In recent years, deep learning is the fastest growing machine learning method. An artificial neural network takes a biological neural network as a model and designs corresponding algorithms to simulate some intelligent activities of the human brain. Because it can analyze and reason a large amount of data, it can perform various high-level tasks and has brought enormous conveniences to human life such as image analysis [1, 2, 3], face recognition [4], autopilot [5], language translation [6], and etc.
With the increase in data processing capacity and computing resources, the development of electronic chips is approaching the physical limit, and Moore's law of electronic computing is slowing down [7]. Therefore, the traditional electric neural network is also limited. To solve this problem, Lin et al. propose a Diffractive Deep Neural Network (D2NN) [8] where the neural network is physically formed by multiple layers of diffractive surfaces that work in collaboration to optically perform the classification of handwritten digits and imaging reconstructions as physical auto-encoder. At the same time, they also proved that D2NN has the advantage of depth, the effect was improved with the increase of network layers, and nonlinear materials can be used to achieve optical nonlinearity [9].
However, the D2NN structure can only operate in real space, with limited processing performance for some higher-level tasks with fewer advantages over the traditional electric neural network. Therefore, D2NN in Fourier space is proposed, which can preserve spatial communication and facilitate the mapping task from image to image. Although it shows advantages in cell segmentation and handwritten digit recognition, the disadvantage is that its structure is too complex. Due to multiple 2F systems, the network needs at least10 layers to achieve the best effect, which means that there are 10 lenses in the network, and the distance between the two layers is only 1mm. By placing the cumbersome diffractive modulation layers on both Fourier space and real space, a ten-layer nonlinear hybrid D2NN configuration has a classification accuracy of 98.1%. But as the number of layers increases, it decreases the performance of saliency detection and reduces the feasibility of physical implementation [10].

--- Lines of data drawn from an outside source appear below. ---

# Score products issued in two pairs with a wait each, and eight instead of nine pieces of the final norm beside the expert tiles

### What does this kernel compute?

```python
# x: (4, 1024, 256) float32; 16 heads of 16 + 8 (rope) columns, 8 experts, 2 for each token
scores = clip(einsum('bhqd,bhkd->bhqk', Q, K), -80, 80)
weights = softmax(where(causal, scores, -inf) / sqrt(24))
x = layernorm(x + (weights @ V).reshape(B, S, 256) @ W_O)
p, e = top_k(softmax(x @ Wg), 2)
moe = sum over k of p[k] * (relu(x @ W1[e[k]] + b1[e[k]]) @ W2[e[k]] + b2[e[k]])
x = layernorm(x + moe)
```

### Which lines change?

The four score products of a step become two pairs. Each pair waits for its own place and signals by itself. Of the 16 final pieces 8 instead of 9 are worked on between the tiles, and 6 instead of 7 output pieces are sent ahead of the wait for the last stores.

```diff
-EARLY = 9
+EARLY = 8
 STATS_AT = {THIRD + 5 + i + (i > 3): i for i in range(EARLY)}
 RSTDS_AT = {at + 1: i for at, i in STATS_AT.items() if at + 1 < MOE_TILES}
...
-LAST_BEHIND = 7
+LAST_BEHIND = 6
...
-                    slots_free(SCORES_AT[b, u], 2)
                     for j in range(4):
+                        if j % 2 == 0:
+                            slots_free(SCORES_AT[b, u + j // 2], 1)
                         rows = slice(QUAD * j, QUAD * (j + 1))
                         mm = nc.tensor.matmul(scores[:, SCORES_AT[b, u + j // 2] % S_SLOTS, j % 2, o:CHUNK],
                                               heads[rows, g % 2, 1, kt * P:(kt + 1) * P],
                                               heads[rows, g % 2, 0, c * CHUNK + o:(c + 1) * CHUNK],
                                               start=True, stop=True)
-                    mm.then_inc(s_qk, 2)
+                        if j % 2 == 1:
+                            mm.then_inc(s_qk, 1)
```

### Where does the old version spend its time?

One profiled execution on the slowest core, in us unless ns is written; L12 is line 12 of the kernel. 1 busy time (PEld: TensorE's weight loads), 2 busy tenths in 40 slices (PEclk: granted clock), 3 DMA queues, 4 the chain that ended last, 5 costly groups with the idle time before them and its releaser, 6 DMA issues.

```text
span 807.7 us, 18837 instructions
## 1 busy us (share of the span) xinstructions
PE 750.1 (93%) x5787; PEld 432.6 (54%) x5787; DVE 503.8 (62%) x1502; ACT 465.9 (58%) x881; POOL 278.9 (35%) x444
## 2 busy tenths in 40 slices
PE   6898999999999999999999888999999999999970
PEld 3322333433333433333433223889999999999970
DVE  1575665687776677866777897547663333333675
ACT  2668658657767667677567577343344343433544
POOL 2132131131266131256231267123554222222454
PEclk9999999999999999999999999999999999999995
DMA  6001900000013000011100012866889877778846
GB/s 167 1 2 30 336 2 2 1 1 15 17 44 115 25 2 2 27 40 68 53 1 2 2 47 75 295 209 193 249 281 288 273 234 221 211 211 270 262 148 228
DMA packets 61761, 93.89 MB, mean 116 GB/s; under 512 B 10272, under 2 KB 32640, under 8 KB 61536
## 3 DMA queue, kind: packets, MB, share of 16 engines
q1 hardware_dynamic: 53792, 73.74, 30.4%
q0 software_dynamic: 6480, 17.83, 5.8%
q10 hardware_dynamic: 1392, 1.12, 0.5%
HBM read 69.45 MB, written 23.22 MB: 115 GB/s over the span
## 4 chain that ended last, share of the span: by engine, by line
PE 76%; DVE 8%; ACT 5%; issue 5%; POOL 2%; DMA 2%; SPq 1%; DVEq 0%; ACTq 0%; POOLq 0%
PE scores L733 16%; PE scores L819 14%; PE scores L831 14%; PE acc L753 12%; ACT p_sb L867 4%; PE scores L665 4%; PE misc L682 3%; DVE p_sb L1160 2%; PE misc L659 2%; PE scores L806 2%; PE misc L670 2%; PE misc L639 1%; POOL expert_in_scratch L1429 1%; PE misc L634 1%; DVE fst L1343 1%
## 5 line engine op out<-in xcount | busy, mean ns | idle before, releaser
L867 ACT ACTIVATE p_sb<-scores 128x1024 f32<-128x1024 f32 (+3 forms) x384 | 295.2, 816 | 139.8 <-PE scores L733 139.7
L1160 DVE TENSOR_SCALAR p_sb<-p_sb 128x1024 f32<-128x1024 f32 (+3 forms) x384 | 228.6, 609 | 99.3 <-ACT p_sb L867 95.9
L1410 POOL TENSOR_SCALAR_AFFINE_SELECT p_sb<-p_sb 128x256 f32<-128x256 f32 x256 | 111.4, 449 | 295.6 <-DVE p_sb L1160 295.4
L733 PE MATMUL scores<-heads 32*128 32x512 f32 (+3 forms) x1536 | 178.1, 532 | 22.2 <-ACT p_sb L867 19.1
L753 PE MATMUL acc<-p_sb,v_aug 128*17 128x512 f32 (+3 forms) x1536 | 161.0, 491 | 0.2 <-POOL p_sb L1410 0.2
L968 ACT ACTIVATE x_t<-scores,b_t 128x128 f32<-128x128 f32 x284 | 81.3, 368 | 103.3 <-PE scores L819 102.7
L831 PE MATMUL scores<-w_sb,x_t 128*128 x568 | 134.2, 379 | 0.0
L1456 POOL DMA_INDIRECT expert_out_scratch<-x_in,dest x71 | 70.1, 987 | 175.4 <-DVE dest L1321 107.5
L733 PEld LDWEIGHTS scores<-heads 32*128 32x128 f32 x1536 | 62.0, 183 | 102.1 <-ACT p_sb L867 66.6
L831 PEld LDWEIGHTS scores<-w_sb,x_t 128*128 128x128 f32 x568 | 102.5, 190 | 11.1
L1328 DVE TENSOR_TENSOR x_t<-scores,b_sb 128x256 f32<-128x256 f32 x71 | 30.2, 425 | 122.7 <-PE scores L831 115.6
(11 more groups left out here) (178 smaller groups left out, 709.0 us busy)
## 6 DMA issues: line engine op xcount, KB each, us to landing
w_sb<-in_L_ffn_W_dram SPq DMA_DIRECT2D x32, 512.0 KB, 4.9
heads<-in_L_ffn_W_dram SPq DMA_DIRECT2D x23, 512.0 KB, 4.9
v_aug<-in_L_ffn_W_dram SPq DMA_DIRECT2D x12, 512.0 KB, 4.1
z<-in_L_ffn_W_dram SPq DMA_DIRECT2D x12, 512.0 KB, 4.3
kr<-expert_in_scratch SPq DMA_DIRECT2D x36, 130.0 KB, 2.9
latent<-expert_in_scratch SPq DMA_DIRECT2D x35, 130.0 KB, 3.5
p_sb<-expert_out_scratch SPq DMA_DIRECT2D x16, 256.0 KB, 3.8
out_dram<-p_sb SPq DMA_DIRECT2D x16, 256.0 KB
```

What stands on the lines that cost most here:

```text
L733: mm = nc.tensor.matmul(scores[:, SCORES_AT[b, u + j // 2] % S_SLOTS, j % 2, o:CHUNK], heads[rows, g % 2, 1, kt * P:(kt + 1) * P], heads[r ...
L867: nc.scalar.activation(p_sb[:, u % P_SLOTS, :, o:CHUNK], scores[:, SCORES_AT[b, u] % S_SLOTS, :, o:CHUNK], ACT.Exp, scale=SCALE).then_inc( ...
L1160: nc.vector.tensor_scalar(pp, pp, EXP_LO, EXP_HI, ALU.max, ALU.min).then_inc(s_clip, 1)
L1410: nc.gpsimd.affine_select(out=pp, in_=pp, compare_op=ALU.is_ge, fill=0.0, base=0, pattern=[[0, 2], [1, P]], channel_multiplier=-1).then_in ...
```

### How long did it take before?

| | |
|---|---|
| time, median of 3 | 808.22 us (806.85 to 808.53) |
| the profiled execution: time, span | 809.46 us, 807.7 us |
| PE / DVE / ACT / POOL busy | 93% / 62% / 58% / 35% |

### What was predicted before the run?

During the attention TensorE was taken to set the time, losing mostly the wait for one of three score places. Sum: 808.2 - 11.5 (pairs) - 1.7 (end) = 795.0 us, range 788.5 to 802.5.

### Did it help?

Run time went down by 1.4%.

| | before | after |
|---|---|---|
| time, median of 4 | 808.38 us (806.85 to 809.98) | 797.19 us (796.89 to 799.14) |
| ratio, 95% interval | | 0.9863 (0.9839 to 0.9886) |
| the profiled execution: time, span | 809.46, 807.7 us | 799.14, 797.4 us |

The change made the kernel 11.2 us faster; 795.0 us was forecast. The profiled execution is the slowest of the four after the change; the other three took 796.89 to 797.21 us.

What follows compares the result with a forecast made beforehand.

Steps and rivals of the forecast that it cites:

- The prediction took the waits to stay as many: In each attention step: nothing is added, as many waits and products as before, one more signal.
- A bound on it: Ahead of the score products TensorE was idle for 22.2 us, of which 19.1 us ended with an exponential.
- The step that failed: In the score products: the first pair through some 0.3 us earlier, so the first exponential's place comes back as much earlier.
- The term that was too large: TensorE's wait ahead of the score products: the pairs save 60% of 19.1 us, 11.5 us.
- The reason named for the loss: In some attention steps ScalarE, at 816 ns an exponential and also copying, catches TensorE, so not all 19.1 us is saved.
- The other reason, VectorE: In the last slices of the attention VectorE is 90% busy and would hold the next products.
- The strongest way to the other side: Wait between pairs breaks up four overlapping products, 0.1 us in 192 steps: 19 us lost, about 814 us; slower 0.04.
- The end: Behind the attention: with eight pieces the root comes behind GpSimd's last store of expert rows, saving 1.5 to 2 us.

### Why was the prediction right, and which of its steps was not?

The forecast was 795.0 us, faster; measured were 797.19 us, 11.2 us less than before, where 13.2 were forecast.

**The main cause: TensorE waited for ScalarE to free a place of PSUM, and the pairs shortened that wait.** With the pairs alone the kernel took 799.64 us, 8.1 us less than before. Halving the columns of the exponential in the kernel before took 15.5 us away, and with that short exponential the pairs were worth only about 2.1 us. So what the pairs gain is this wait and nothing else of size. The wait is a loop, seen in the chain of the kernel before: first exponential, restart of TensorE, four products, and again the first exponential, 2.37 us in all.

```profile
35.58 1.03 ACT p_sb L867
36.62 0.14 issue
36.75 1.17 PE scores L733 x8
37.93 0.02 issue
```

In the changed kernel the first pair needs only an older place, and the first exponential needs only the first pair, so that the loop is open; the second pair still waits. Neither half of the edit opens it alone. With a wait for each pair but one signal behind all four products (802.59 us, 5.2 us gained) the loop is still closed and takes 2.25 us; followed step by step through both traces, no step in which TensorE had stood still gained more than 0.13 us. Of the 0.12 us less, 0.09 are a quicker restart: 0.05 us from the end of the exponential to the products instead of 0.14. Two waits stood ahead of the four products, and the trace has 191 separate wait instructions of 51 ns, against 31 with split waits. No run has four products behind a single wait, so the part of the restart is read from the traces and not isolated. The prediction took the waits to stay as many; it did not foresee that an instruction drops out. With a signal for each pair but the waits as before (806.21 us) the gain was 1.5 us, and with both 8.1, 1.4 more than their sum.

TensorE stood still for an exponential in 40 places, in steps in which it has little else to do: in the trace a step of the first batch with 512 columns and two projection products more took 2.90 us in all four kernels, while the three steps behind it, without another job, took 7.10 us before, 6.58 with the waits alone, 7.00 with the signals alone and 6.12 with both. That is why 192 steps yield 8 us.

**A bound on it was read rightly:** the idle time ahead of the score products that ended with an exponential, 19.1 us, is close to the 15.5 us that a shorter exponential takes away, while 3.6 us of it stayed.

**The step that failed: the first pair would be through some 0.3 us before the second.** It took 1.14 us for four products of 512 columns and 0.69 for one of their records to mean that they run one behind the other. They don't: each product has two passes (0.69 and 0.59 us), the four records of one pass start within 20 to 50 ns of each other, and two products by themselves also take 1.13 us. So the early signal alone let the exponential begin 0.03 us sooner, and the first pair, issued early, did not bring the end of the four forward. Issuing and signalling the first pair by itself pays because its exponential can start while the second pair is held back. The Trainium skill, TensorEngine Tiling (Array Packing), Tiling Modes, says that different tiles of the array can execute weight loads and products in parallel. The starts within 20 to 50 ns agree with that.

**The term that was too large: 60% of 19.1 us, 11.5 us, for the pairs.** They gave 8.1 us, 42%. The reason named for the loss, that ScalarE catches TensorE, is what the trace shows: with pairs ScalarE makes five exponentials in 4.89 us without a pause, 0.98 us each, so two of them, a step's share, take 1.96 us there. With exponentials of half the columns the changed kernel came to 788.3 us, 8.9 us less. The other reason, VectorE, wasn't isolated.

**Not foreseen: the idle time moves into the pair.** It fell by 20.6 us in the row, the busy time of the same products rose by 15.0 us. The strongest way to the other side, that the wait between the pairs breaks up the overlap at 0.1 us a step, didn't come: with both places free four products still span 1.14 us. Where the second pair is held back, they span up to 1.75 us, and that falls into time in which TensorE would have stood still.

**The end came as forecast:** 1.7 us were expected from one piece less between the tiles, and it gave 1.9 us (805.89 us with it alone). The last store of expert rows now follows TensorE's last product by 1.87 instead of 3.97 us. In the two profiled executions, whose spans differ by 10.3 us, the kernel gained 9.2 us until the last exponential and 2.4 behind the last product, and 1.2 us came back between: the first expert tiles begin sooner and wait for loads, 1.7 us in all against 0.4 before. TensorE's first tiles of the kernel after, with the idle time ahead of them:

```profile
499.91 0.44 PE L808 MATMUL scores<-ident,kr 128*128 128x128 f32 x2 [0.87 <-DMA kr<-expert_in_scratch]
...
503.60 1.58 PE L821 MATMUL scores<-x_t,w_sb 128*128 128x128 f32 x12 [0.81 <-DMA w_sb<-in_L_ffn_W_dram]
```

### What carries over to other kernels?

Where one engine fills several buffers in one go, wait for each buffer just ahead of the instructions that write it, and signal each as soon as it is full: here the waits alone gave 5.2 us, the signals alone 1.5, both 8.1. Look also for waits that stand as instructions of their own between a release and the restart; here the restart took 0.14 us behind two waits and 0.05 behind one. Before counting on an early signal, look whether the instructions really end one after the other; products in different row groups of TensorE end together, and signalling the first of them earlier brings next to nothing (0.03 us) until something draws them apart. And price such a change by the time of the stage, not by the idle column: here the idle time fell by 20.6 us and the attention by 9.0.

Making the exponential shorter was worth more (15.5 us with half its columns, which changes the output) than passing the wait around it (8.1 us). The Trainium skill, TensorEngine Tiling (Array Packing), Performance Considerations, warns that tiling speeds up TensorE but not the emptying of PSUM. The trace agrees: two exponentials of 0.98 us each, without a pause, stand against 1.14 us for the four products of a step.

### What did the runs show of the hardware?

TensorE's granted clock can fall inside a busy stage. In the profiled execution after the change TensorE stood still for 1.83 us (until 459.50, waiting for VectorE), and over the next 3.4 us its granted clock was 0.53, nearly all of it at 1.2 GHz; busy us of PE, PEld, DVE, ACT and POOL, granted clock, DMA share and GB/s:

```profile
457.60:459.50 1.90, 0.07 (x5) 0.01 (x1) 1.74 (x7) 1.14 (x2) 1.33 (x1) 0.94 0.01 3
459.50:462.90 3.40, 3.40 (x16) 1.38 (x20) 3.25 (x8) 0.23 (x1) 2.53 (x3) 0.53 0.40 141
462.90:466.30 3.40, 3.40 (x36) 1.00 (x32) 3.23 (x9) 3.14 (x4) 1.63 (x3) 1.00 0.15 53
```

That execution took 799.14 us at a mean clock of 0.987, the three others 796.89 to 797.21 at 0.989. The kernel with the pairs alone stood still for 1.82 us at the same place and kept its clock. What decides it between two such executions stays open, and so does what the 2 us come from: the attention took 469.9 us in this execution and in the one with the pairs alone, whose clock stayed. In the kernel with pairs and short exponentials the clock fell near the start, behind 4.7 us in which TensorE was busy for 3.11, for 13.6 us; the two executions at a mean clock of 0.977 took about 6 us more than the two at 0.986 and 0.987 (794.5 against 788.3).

In recent research, there are many ways to reconstruct the network structures [11, 12, 13, 14, 15, 16]. For example, the Res-D2NN framework [17] was inspired by Res-Net with residual connections [18]. The framework aims to solve the problem of gradient extinction and gradient explosion through learnable light shortcut paths. But for a shallow neural network, the gradient vanishing issue is not that severe, and the contributions of those light shortcut paths are minor, In the classification task, the improvement in accuracy is only 0.5% for the 5-layer and 0.2% for the 10-layer networks with optical shortcuts paths, and 1.1% and 2.4% for the 15-layer and 20-layer networks, respectively, so the number of layers need to be increased to achieve a large improvement. Thus, the hardware complexity and optical information loss can be increased due to the need for more than 20-layer. In addition, the increase in the number of optical shortcuts can also lead to higher requirements on the actual physical environment of the model, thus widening the gap between the actual effect and the simulated effect. Therefore, to avoid the drawbacks of the residual part in the actual deployment, we can design the residual block as a part of the electrical neural network [19, 20]. Zhou T proposed an in situ optical backpropagation training method [21, 22] to solve the error problem from simulation to actual deployment. The phase of neurons in each layer is modulated by cascaded phase SLM, and the output of neurons in each layer is input to the sensor in the corresponding layer through the optical path. The output amplitude and phase were calculated by the four-step phase-shift method. The disadvantage of this model is that the actual deployment requires a large number of SLM and sensors, which is expensive and hardly be applied on a large scale in real life. Therefore, the optimal solution could be the fine feature extraction part can be processed by an electric neural network, and the low-priced diffraction plate made by the lithography can be used as a light-speed, paralleling pre-processing unit.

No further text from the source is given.